Data placement
Before diving into the mechanics ofdistributed processing, consider the problems
of handling huge amounts of data on a single computer. Distributed processing
and large-scale data processing have one major aspect in common, which is that
not all of the input data is available at once. In distributed processing, the data
might be scattered among many machines. In large-scale data processing, most of
the data is on the disk. In both cases, the key to efficient data processing is placing
the data correctly.
Let’s take a simple example. Suppose you have a text file that contains data
about credit card transactions. Each line of the file contains a credit card number
and an amount of money. How might you determine the number of unique credit
card numbers in the file?
If the file is not very big, you could read each line, parse the credit card number, and store the credit card number in a hash table. Once the entire file had been
read, the hash table would contain one entry for each unique credit card number.
Counting the number of entries in the hash table would give you the answer. Unfortunately, for a big file, the hash table would be too large to store in memory.
Now suppose you had the very same credit card data, but the transactions in
the file were ordered by credit card number. Counting the number of unique
credit card numbers in this case is very simple. Each line in the file is read and
the credit card number on the line is parsed. If the credit card number found is
different than the one on the line before it, a counter is incremented. When the
end of the file is reached, the counter contains a count of the unique credit card
numbers in the file. No hash table is necessary for this to work.
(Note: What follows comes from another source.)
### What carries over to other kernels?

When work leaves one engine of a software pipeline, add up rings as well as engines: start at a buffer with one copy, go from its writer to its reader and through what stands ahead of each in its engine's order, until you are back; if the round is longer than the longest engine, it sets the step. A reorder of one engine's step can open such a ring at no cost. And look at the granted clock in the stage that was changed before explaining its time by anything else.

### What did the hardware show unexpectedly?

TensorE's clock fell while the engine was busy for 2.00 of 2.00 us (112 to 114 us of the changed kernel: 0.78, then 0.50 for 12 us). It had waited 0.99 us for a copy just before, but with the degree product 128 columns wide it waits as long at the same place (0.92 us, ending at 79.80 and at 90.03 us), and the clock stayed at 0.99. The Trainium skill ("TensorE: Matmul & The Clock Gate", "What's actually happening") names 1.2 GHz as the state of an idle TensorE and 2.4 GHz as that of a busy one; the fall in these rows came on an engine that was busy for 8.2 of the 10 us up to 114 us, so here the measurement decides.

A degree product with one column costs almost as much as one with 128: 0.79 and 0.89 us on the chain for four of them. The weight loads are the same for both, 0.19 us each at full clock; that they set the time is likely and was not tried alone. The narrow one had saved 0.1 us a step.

Now, back to distributed computation. Suppose you have more than one computer to use for this counting task. You can split the big file of transactions into
small batches of transactions. Each computer can count its fraction, and then the
results can be merged together to produce a final result.
Initially, we start with an unordered file of transactions. We split that file into
small batches of transactions and count the unique credit card numbers in each
batch. How do we combine the results? We could add the number of credit card
numbers found in each batch, but this is incorrect, since the same credit card number might appear in more than one batch, and therefore would be counted more
than once in the final total. Instead, we would need to keep a list of the unique
credit card numbers found in each batch, and then merge those lists together to
make a final result list. The size of this final list is the number of unique credit card
numbers in the whole set.
In contrast, suppose the transactions are split into batches with more care, so
that all transactions made with the same credit card end up in the same batch.
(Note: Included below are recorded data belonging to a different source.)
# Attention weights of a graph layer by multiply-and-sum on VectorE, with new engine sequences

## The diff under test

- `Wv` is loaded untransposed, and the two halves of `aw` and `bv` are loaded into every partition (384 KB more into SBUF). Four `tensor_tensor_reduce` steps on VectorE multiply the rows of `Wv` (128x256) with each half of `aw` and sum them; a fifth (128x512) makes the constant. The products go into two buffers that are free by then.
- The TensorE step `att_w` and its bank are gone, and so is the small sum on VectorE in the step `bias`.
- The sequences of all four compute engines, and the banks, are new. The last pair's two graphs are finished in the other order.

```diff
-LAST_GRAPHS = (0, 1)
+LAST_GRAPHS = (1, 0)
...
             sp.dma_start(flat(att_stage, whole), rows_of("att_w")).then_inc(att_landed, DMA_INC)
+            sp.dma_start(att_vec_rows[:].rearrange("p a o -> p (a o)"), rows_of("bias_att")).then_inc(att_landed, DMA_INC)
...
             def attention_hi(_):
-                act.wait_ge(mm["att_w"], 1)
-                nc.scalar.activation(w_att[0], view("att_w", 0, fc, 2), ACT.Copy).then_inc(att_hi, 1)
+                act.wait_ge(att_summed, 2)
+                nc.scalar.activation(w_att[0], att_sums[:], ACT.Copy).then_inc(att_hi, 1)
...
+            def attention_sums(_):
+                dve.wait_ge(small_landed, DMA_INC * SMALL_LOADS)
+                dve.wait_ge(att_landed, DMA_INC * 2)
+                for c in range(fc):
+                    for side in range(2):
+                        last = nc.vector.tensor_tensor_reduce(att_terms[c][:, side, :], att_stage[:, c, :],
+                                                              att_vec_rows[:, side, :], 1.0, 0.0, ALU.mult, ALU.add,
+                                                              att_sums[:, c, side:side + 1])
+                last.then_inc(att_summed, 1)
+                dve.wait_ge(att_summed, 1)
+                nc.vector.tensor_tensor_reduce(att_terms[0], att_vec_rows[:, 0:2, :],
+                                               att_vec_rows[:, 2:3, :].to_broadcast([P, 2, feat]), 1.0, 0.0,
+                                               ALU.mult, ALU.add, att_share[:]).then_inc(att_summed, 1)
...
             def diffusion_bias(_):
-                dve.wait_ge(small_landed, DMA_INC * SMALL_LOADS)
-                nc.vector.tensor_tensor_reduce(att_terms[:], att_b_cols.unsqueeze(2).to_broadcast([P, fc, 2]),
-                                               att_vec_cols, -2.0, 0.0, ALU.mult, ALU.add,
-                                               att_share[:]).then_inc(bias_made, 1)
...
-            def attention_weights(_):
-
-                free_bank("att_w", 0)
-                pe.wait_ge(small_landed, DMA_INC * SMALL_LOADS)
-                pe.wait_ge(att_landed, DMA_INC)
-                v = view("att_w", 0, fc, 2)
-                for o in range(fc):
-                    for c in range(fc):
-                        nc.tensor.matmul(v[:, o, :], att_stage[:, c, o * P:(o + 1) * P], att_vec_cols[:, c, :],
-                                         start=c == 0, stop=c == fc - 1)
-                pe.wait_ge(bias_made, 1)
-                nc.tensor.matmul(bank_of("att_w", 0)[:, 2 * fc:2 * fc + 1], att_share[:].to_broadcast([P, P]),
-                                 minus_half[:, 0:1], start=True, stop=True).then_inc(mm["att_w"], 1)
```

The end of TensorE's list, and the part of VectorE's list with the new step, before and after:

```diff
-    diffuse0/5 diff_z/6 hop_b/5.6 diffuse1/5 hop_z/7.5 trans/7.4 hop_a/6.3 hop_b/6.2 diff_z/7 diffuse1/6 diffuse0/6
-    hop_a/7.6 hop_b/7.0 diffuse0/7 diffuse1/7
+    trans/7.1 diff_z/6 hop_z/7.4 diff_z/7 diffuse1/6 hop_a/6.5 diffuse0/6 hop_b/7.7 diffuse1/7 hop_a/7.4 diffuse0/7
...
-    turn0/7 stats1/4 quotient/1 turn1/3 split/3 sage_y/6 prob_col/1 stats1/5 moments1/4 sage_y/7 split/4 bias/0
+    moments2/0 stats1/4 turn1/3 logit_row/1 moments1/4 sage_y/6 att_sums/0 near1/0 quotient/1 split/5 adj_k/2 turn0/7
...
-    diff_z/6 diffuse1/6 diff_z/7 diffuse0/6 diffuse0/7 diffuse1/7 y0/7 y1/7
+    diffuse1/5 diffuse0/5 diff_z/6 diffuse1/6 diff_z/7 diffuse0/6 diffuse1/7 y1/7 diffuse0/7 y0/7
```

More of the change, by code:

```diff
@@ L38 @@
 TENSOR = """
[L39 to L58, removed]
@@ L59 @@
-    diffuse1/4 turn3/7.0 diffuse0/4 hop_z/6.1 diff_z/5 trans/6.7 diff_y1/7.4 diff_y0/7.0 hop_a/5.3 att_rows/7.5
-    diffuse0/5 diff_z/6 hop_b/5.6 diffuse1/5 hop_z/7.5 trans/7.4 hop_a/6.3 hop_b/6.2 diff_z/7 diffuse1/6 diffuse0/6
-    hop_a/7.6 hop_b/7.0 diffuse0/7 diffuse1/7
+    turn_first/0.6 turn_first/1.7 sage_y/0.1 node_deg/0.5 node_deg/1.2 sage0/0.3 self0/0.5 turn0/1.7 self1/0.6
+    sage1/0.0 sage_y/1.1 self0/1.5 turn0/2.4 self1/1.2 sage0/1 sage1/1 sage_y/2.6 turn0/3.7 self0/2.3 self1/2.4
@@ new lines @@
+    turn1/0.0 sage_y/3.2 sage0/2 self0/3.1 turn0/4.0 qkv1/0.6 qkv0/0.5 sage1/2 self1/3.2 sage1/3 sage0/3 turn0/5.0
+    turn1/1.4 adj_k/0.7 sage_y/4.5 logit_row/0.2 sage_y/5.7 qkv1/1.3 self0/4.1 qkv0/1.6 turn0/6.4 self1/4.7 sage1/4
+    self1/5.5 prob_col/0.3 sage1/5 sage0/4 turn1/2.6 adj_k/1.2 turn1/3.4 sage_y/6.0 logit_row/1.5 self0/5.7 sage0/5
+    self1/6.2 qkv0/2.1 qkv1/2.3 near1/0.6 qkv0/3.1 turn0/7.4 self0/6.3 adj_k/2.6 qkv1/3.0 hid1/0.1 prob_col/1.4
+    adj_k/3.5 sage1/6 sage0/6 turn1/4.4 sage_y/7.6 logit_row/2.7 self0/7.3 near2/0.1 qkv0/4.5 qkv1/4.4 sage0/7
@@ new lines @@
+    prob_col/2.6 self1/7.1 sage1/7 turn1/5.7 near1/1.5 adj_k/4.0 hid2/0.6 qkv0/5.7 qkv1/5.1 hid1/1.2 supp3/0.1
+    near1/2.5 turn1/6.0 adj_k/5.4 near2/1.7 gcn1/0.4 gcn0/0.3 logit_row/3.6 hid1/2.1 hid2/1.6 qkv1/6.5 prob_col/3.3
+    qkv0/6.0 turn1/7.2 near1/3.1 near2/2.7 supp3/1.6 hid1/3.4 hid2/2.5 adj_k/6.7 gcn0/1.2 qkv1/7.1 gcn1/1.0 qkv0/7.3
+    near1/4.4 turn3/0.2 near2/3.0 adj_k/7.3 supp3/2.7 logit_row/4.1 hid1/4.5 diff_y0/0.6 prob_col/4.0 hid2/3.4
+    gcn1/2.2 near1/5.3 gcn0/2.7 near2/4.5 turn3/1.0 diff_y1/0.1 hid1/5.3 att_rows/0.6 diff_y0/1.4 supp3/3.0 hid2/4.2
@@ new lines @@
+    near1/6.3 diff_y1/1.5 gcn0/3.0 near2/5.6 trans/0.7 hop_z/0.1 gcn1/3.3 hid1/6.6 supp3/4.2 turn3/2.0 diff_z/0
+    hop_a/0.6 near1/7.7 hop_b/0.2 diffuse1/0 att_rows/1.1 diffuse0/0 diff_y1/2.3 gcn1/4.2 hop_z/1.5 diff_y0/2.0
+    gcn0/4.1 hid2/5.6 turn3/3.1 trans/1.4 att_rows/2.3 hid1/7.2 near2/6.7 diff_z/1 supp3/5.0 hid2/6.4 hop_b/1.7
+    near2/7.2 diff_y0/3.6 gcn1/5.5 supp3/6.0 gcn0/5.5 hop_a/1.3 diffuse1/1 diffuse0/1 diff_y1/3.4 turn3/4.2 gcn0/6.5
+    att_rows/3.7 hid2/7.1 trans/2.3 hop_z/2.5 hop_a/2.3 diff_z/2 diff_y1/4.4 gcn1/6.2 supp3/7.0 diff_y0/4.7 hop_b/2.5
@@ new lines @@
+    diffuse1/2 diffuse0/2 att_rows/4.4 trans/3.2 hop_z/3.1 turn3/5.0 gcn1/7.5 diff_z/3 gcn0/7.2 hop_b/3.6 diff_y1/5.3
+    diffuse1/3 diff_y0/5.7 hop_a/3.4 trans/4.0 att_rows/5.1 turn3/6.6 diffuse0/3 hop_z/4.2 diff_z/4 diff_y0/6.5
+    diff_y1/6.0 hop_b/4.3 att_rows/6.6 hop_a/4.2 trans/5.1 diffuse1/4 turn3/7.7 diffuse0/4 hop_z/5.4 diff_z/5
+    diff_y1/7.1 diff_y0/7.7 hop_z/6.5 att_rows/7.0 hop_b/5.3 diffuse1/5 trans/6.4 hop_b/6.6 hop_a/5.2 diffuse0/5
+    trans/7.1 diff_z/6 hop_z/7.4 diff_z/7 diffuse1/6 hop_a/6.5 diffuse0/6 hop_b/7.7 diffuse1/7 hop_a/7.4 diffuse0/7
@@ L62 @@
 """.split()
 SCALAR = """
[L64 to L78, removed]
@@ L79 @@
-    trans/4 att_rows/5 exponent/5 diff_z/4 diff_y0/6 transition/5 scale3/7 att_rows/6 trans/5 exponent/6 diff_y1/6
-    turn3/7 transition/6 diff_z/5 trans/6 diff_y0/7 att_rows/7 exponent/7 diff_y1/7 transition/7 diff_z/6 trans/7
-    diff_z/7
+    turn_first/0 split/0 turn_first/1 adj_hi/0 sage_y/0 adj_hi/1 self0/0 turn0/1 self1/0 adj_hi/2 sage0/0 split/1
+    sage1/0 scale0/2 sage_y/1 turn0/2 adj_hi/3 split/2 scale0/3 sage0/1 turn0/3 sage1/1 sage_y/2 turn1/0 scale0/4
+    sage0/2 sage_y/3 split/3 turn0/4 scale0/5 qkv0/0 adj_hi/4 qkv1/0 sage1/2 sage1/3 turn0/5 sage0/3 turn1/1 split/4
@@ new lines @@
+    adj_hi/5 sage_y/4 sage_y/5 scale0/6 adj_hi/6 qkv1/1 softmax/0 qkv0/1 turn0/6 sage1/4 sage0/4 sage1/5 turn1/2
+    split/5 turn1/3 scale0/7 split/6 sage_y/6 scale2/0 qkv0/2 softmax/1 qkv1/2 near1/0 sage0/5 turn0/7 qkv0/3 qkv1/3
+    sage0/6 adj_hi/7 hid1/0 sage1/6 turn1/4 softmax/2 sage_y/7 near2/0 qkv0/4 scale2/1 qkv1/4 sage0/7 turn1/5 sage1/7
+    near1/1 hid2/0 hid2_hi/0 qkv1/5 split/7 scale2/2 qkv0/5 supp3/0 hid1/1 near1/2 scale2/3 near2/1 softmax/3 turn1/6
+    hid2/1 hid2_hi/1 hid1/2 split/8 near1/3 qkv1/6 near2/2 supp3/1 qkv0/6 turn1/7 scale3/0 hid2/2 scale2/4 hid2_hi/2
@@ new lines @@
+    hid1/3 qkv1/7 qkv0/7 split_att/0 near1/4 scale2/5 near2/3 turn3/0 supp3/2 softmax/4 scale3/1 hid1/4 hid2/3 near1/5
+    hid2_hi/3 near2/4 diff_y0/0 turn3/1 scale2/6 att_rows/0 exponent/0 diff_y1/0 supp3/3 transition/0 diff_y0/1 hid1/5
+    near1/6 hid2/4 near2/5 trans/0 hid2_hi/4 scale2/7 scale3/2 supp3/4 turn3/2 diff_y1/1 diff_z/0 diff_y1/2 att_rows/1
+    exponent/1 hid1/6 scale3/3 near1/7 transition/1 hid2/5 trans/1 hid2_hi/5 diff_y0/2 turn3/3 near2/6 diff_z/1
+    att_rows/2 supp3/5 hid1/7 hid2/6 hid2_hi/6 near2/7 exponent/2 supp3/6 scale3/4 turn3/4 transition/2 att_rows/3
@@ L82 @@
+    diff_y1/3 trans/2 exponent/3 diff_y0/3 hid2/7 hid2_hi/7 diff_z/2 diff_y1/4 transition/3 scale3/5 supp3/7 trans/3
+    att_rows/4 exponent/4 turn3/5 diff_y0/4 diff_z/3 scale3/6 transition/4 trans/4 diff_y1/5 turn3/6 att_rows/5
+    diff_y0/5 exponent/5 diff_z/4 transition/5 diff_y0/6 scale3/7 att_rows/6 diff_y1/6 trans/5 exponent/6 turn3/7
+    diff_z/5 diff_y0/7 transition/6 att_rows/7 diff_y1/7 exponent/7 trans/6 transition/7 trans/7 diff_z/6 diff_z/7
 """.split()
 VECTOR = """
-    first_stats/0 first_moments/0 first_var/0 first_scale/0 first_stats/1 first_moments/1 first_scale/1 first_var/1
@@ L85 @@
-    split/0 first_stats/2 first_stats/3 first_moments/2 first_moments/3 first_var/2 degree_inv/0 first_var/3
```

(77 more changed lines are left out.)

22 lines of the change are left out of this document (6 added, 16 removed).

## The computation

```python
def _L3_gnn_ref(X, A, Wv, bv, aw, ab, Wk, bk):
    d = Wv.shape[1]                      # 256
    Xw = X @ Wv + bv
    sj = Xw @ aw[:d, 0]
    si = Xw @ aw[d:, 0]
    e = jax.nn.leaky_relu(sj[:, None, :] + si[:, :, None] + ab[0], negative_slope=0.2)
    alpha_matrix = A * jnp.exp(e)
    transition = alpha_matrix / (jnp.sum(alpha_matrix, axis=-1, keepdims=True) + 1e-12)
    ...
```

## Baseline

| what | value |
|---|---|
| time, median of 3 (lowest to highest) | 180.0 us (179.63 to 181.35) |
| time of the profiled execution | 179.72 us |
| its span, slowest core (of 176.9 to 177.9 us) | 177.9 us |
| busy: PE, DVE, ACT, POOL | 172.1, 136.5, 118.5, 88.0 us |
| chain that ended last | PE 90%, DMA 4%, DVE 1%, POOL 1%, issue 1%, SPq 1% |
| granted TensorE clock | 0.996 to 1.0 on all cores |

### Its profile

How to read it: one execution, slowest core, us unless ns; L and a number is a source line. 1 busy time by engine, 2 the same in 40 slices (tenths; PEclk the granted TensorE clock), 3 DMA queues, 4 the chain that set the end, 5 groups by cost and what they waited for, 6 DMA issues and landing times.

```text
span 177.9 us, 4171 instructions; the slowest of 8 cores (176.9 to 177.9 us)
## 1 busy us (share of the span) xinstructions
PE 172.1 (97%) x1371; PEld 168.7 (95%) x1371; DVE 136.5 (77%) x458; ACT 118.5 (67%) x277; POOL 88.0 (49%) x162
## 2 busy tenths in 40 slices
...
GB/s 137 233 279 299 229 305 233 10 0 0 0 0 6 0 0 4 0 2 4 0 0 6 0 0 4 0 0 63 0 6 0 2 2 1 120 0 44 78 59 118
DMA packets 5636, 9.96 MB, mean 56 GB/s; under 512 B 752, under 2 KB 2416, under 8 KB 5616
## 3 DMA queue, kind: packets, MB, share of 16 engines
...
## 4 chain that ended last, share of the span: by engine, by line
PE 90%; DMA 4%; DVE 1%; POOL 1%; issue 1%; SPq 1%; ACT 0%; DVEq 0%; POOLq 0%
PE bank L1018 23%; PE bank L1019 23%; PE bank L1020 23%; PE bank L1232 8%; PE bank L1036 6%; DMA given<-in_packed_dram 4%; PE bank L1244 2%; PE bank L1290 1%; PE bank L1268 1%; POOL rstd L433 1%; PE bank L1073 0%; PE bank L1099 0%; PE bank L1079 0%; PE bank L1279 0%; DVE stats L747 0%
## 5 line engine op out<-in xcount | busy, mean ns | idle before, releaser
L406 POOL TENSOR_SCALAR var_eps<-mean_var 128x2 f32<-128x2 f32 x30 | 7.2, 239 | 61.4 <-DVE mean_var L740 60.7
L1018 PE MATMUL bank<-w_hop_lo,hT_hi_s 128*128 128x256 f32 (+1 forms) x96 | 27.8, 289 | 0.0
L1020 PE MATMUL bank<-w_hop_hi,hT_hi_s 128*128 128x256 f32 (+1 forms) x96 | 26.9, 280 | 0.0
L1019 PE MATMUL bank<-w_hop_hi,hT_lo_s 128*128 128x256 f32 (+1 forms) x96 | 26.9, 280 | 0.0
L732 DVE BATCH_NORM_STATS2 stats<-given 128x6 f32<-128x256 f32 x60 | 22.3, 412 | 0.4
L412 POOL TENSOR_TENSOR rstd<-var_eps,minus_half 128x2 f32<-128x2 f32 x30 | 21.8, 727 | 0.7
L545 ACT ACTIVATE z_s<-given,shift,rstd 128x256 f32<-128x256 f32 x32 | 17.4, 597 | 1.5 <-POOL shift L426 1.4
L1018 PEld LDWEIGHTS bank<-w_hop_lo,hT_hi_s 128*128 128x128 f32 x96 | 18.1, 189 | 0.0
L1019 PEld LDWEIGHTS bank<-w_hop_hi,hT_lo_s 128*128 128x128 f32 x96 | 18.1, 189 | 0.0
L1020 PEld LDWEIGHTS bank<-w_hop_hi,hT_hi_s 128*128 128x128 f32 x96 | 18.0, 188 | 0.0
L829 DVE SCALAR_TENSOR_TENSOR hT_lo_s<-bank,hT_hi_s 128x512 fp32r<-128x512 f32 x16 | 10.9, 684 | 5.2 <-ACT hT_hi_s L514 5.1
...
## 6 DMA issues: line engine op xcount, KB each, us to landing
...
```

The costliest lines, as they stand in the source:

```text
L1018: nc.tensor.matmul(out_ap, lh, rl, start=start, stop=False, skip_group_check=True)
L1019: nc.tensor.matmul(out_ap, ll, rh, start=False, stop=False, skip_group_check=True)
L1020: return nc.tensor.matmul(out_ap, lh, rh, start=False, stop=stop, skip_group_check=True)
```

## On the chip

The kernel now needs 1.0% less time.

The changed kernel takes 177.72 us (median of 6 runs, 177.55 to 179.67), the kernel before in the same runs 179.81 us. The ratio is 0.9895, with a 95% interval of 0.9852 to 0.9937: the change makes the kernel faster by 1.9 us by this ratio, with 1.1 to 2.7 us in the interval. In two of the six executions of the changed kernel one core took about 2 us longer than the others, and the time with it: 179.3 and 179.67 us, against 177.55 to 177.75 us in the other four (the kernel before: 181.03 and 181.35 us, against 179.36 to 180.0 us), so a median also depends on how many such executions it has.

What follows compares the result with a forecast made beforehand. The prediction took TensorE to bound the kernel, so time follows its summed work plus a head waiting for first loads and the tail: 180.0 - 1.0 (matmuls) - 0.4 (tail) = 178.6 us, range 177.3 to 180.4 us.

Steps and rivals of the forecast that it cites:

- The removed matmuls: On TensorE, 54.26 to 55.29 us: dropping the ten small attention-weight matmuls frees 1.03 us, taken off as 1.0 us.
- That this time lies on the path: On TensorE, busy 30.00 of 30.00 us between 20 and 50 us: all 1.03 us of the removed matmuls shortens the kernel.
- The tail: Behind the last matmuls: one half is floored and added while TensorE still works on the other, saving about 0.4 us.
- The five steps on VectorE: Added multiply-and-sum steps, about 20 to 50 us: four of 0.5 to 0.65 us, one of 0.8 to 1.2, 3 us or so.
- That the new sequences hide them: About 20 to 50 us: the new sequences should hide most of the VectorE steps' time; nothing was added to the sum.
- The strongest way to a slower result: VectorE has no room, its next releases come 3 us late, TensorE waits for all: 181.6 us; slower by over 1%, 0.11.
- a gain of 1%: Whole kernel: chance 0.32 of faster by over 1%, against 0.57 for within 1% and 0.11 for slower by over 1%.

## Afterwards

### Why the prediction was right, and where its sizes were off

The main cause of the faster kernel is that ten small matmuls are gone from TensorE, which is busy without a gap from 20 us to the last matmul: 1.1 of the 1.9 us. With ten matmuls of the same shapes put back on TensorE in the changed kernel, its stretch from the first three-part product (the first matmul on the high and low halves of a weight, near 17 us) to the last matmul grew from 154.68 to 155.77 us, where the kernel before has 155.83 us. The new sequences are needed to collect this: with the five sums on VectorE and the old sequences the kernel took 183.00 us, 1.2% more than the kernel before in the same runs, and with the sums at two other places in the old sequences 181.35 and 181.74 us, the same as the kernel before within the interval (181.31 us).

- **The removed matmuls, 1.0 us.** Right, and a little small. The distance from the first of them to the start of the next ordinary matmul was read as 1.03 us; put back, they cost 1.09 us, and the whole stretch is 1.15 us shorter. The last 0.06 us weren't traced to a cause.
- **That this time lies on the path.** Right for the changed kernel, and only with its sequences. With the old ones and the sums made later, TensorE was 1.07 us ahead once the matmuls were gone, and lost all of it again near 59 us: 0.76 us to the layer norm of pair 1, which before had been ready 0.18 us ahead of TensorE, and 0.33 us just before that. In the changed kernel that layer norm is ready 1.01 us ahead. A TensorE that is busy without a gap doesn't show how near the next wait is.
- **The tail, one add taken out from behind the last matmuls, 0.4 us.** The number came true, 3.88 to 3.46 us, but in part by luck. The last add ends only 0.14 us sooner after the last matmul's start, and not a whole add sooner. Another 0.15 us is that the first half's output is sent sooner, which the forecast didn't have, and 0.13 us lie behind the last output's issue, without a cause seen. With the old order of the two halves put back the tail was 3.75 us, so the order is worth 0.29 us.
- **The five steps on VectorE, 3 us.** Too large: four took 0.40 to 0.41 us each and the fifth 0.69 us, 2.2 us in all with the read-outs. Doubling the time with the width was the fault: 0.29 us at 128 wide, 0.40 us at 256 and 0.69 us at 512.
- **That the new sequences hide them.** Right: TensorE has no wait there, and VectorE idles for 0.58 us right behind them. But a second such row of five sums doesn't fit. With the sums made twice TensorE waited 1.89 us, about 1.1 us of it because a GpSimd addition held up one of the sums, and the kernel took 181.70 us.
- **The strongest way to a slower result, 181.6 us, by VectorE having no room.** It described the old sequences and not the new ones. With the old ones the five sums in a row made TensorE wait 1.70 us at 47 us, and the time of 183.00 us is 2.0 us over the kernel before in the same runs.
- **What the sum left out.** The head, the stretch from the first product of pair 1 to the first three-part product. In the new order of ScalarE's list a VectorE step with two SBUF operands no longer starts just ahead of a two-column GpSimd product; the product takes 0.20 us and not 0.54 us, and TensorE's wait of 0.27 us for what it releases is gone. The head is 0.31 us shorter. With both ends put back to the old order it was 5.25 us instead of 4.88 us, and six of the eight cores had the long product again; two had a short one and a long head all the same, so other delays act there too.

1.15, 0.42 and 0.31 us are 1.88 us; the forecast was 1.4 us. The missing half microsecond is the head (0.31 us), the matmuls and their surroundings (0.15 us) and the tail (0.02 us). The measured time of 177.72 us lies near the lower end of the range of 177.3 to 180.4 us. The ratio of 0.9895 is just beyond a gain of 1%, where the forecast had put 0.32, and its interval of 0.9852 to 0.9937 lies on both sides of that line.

With this extra restriction, each batch can be counted individually, and then the
counts from each batch can be added to make a final result. No merge is necessary,
because there is no possibility of double-counting. Each credit card number will
appear in precisely one batch.
These examples might be a little bit tedious, but the point is that proper data
grouping can radically change the performance characteristics of a task. Using a
sorted input file made the counting task easy, reduced the amount of memory
needed to nearly zero, and made it possible to distribute the computation easily.